Posted by: scribe9 | November 5, 2009

Money matters

Today our New Zealand bank informed us that our application for a Visa card had been held up. Why? We’re here on one-year visas (the government-issued kind, not plastic), and the bankers are worried that we might leave the country owing them money. What can we do to get a Visa card? Simply deposit the amount of money we want as our credit limit in a certificate of deposit for the year. When I recall my dealings with bankers in the misty past, I realize that I shouldn’t have been surprised. As a bank’s lawyer once informed me during complex mortgage negotiations, “We’re the bank and we get first dibs on everything.” Not always, and they don’t usually use that terminology, but that’s their goal.

My New Zealand banker also informed me that down here virtually no one writes checks, except possibly to the plumber or the lawn guy; virtually all payments are done in cash or electronically. Then I learned that on the few instances when checks are written, they are to be crossed—one draws vertical lines through them—and then they can only be deposited into the account of the payee, not cashed or endorsed to a third party. It turns out that that’s common in Great Britain and many other countries in the Commonwealth (but not Canada, where checks are cheques).
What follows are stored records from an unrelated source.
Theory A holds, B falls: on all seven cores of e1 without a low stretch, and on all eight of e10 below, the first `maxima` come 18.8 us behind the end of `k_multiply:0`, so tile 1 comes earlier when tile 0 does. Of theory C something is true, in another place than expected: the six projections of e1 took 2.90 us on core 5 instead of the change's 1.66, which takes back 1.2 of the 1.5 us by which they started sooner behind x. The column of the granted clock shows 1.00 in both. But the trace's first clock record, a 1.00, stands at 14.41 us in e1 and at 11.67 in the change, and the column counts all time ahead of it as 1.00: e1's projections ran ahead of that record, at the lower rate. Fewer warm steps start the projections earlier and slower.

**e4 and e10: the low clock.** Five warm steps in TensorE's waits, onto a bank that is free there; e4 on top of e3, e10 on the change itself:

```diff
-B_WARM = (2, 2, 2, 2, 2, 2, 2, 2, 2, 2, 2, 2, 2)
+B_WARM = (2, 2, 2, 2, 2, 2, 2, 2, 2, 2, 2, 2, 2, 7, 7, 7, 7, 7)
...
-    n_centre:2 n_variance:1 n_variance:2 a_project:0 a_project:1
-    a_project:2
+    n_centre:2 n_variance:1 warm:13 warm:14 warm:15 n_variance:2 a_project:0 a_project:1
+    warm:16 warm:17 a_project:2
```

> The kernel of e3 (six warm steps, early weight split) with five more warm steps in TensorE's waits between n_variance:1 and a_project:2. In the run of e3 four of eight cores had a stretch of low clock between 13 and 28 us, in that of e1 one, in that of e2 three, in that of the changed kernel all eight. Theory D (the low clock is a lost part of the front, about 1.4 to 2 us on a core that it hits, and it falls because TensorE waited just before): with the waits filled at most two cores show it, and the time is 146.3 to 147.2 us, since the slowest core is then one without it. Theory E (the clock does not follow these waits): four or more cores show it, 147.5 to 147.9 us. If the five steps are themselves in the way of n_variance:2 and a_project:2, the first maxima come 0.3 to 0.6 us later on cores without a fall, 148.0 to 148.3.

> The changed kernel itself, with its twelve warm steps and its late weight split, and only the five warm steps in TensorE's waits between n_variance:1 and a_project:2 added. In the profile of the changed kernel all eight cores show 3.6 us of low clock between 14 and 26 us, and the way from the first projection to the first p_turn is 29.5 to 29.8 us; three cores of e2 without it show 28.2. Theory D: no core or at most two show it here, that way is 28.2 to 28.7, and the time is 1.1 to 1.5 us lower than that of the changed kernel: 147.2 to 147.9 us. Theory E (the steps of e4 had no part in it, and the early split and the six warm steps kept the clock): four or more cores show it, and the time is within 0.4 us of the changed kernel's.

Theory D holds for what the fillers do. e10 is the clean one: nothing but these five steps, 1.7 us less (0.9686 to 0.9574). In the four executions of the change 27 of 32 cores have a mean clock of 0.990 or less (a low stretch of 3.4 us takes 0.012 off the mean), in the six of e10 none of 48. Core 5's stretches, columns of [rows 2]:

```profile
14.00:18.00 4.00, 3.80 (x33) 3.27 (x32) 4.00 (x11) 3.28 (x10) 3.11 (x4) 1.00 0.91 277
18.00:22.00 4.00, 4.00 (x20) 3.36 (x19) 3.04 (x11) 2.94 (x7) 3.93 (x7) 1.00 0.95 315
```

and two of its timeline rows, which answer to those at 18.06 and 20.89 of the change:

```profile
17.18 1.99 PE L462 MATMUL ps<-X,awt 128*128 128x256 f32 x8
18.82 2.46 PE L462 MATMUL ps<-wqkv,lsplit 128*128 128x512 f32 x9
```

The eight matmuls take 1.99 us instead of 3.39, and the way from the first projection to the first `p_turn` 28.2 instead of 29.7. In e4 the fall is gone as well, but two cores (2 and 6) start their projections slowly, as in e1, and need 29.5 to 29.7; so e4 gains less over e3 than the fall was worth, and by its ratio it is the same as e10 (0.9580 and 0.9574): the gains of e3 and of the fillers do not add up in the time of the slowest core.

In the United States, checks are virtually always negotiable. There are certain requirements one must meet, all set out in Article 3 of the Uniform Commercial Code, which I have studied and you needn’t, to make an instrument negotiable. Famously, one can write a valid check on the side of a cow (or, I suppose any other animal that will hold still for the writing and then allow you to deliver it to the payee who can then take it to the bank), or in frosting on a cake, or with paint on a shirt. Of course, the bank may balk at cashing it, and these days many banks won’t take third-party checks because they’re worried that the person who wrote the check may not have funds to pay it, but that’s not because the check isn’t technically negotiable.
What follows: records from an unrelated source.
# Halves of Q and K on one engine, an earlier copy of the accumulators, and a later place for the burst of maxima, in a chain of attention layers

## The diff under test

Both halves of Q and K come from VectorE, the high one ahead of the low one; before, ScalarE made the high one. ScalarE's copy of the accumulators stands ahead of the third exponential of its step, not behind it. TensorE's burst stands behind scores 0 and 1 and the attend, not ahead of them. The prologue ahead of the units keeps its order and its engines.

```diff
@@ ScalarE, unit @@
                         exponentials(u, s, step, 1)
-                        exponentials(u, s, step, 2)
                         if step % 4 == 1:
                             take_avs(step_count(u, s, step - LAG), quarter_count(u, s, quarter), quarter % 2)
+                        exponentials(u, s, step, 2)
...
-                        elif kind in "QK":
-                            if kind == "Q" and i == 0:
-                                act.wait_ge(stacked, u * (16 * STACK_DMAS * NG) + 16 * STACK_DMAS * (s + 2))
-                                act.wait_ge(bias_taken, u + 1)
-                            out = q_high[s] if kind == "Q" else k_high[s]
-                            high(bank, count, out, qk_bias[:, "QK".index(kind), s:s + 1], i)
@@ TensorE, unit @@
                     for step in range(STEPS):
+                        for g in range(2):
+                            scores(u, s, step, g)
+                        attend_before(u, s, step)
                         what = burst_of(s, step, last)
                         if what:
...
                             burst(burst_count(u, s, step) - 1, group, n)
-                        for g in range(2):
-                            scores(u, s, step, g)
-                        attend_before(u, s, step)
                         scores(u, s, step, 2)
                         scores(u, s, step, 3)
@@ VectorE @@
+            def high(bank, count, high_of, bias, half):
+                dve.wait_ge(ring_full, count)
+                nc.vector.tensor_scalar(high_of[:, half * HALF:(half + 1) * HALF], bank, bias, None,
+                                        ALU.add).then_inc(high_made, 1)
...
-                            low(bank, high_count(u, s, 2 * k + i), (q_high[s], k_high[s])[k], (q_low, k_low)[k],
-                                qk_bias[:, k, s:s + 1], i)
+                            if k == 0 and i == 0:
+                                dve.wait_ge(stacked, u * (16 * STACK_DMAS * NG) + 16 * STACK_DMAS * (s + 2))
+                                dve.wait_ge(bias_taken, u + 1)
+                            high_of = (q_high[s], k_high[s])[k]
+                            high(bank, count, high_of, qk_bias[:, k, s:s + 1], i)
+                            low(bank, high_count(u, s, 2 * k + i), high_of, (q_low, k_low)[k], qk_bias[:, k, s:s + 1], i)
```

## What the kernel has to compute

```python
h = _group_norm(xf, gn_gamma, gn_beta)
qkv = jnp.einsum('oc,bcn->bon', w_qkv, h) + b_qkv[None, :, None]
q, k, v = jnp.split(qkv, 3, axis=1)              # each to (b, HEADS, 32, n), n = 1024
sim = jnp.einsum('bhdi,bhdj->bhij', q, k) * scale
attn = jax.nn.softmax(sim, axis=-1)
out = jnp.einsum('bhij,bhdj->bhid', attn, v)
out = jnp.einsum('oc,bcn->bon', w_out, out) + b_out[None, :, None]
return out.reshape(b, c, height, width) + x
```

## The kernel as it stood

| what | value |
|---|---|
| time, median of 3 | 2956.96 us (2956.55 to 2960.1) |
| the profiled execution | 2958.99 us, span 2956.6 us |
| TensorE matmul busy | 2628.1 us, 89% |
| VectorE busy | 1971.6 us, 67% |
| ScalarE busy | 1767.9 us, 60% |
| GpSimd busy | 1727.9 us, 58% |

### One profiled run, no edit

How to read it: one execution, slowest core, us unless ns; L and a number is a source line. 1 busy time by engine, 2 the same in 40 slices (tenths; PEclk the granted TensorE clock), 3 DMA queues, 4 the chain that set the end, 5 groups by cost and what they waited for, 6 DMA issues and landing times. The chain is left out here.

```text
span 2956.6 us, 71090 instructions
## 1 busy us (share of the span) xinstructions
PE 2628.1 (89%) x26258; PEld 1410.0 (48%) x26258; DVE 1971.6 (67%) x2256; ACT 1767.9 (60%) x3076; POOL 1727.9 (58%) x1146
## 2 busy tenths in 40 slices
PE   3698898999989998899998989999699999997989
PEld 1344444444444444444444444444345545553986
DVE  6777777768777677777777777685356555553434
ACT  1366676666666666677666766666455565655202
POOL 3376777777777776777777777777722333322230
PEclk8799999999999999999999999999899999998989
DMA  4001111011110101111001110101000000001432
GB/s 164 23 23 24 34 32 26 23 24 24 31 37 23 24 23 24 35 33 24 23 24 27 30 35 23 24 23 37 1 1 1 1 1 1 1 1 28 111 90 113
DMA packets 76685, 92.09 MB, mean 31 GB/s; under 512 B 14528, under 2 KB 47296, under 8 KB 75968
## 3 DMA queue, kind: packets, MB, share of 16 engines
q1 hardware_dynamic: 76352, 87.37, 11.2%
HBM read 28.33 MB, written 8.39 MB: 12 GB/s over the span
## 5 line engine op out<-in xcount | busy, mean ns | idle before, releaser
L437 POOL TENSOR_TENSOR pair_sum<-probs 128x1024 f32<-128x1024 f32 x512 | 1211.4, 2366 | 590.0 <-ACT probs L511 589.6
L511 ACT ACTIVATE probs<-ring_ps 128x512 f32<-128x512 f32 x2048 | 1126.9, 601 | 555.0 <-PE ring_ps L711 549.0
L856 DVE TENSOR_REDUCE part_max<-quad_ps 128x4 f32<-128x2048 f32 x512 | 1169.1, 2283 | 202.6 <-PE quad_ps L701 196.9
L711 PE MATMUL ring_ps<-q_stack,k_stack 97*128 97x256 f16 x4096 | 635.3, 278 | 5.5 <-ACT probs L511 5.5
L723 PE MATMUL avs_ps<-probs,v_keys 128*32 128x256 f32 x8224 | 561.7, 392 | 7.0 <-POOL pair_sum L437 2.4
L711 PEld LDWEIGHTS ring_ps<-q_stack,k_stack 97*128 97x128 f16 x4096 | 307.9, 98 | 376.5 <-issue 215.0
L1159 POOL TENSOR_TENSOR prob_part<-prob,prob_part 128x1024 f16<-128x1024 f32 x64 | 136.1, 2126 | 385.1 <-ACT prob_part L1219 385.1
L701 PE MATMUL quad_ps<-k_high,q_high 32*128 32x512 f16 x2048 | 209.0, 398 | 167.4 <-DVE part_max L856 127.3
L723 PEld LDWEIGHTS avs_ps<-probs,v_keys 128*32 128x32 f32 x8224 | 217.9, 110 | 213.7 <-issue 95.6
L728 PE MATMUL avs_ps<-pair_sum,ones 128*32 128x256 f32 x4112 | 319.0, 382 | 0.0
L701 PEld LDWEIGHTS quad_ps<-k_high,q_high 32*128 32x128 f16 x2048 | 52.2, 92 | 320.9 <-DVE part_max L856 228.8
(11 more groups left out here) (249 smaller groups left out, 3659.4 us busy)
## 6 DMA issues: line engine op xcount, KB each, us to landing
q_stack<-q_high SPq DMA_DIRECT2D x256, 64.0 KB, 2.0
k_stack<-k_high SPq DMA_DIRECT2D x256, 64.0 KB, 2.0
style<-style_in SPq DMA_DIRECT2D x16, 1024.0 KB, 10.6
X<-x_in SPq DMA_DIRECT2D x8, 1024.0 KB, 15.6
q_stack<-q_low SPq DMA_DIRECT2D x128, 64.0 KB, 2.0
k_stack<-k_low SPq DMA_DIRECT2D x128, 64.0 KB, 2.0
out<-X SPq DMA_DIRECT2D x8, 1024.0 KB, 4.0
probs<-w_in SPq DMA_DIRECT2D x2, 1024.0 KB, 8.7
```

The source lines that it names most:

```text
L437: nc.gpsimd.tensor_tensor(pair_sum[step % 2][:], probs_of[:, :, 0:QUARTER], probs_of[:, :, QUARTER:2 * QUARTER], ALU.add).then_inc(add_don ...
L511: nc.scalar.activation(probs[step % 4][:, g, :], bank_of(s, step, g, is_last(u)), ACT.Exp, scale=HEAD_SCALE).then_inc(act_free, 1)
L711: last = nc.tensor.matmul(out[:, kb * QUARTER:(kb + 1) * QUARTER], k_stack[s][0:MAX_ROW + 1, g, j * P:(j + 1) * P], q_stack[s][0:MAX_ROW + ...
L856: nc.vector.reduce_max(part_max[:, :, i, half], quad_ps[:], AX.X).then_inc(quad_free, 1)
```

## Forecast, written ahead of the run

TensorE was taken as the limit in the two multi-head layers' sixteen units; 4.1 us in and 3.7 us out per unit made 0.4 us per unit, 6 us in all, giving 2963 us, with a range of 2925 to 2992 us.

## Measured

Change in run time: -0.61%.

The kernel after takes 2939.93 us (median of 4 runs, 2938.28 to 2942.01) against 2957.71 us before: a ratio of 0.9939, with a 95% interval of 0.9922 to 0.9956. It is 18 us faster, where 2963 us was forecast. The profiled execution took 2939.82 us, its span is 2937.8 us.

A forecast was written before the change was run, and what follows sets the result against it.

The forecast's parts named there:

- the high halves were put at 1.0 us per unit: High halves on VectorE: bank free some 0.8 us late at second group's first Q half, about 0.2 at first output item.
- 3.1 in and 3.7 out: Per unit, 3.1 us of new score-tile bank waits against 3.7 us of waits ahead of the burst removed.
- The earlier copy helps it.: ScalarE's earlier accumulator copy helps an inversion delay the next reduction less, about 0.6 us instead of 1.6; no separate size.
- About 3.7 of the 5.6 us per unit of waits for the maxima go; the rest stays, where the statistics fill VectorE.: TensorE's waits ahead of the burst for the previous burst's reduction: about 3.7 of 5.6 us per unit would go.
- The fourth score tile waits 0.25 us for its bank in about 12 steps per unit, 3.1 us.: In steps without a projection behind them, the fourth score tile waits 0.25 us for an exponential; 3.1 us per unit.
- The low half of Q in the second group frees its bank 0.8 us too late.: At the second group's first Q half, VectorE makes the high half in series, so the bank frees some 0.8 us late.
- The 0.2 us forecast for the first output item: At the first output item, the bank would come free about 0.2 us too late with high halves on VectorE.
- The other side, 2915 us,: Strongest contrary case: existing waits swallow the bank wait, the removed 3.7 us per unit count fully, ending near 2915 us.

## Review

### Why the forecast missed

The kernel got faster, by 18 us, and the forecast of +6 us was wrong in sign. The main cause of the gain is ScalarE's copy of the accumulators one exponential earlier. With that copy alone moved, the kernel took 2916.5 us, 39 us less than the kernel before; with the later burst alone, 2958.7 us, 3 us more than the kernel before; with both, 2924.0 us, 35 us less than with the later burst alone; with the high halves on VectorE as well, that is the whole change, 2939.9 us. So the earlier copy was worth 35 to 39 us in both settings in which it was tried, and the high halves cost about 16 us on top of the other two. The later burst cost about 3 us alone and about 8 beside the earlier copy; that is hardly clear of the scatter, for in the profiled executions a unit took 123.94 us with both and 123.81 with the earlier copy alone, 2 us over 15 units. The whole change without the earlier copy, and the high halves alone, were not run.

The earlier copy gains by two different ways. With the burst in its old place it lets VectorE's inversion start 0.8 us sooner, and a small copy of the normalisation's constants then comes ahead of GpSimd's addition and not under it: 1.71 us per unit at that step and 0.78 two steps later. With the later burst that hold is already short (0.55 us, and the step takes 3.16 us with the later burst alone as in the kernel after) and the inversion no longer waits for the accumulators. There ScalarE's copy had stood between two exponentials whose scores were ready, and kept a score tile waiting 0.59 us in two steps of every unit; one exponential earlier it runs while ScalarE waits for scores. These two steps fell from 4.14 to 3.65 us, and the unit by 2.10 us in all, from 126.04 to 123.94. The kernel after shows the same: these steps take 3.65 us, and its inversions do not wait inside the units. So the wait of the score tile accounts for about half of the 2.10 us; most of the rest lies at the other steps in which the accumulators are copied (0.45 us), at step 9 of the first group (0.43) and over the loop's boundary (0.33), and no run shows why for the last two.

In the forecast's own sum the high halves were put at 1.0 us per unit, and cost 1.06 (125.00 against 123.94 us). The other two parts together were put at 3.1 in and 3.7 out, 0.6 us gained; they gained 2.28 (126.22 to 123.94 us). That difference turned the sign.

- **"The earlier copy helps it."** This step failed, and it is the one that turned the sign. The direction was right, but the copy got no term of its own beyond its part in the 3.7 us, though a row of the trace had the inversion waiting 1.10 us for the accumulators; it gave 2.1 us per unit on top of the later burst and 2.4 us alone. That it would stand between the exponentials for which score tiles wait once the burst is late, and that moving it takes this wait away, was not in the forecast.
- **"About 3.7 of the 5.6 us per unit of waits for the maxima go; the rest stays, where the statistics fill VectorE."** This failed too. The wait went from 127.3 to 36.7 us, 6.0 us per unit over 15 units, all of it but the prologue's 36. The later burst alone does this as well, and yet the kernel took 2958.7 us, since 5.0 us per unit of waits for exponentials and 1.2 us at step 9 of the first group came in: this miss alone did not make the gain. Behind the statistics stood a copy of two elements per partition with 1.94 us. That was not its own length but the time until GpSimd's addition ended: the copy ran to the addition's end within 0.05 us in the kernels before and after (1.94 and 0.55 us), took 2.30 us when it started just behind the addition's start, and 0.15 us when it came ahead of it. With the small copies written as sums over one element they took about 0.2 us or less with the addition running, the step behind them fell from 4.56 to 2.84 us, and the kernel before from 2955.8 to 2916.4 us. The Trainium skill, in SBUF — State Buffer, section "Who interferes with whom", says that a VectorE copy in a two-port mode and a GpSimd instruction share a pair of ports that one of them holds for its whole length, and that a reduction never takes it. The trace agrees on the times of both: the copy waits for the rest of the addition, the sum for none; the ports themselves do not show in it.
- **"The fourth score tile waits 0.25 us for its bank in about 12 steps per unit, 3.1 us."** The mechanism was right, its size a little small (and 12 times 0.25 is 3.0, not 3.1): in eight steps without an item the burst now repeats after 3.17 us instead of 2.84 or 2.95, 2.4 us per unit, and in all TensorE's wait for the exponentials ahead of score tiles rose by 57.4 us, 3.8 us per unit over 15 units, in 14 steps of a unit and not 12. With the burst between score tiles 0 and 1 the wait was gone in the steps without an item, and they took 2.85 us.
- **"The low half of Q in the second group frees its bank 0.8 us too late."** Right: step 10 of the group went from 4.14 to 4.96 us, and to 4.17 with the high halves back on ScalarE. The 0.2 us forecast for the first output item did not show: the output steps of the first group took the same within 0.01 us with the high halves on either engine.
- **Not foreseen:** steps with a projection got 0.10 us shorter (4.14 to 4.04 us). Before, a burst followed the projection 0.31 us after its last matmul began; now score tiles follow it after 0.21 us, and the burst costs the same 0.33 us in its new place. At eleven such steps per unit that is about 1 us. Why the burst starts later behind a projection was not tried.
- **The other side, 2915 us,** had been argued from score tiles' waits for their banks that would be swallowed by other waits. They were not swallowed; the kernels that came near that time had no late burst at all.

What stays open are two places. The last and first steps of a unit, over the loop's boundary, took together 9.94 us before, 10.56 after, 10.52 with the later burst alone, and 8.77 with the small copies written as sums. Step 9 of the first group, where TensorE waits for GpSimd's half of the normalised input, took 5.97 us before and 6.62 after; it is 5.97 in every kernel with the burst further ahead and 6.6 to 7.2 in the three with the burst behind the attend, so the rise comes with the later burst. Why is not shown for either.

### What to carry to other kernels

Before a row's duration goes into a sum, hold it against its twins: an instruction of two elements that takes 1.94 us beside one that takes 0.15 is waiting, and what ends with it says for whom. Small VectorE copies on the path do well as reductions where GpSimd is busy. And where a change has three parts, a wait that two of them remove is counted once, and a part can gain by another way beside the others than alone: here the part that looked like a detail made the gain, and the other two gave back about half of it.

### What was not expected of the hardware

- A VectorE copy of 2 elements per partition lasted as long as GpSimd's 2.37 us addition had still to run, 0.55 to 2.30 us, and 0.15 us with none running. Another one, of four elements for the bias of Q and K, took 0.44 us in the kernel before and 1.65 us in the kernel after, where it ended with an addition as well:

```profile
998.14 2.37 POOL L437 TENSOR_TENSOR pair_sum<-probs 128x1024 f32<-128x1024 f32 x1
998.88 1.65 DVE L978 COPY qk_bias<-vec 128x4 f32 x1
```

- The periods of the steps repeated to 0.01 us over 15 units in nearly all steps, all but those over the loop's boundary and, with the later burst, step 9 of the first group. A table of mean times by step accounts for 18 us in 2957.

In New Zealand cash, the copper coins the size of an American penny aren’t pennies—they’re ten-cent pieces. (There are also twenty- and fifty-cent pieces which are silver-colored, and one- and two-dollar coins which are gold-colored. Yes, New Zealanders have faced the fact that one-cent and five-cent pieces weren’t worth the trouble of minting or handling, and one- and two-dollar bills get worn out too fast.) Lots of prices still have a digit other than zero in the cents column—merchants still want you to think that $7.99 is substantially cheaper than $8.00—but if you pay in cash, the final digit will be rounded up or down. If you pay by credit card, it won’t—there are still plenty of virtual one-cent and five-cent pieces out there in the ether. The real coins aren’t dimes or fifths or half-dollars—maybe people here just aren’t fond enough of their metal money (or their bills) to give them nicknames.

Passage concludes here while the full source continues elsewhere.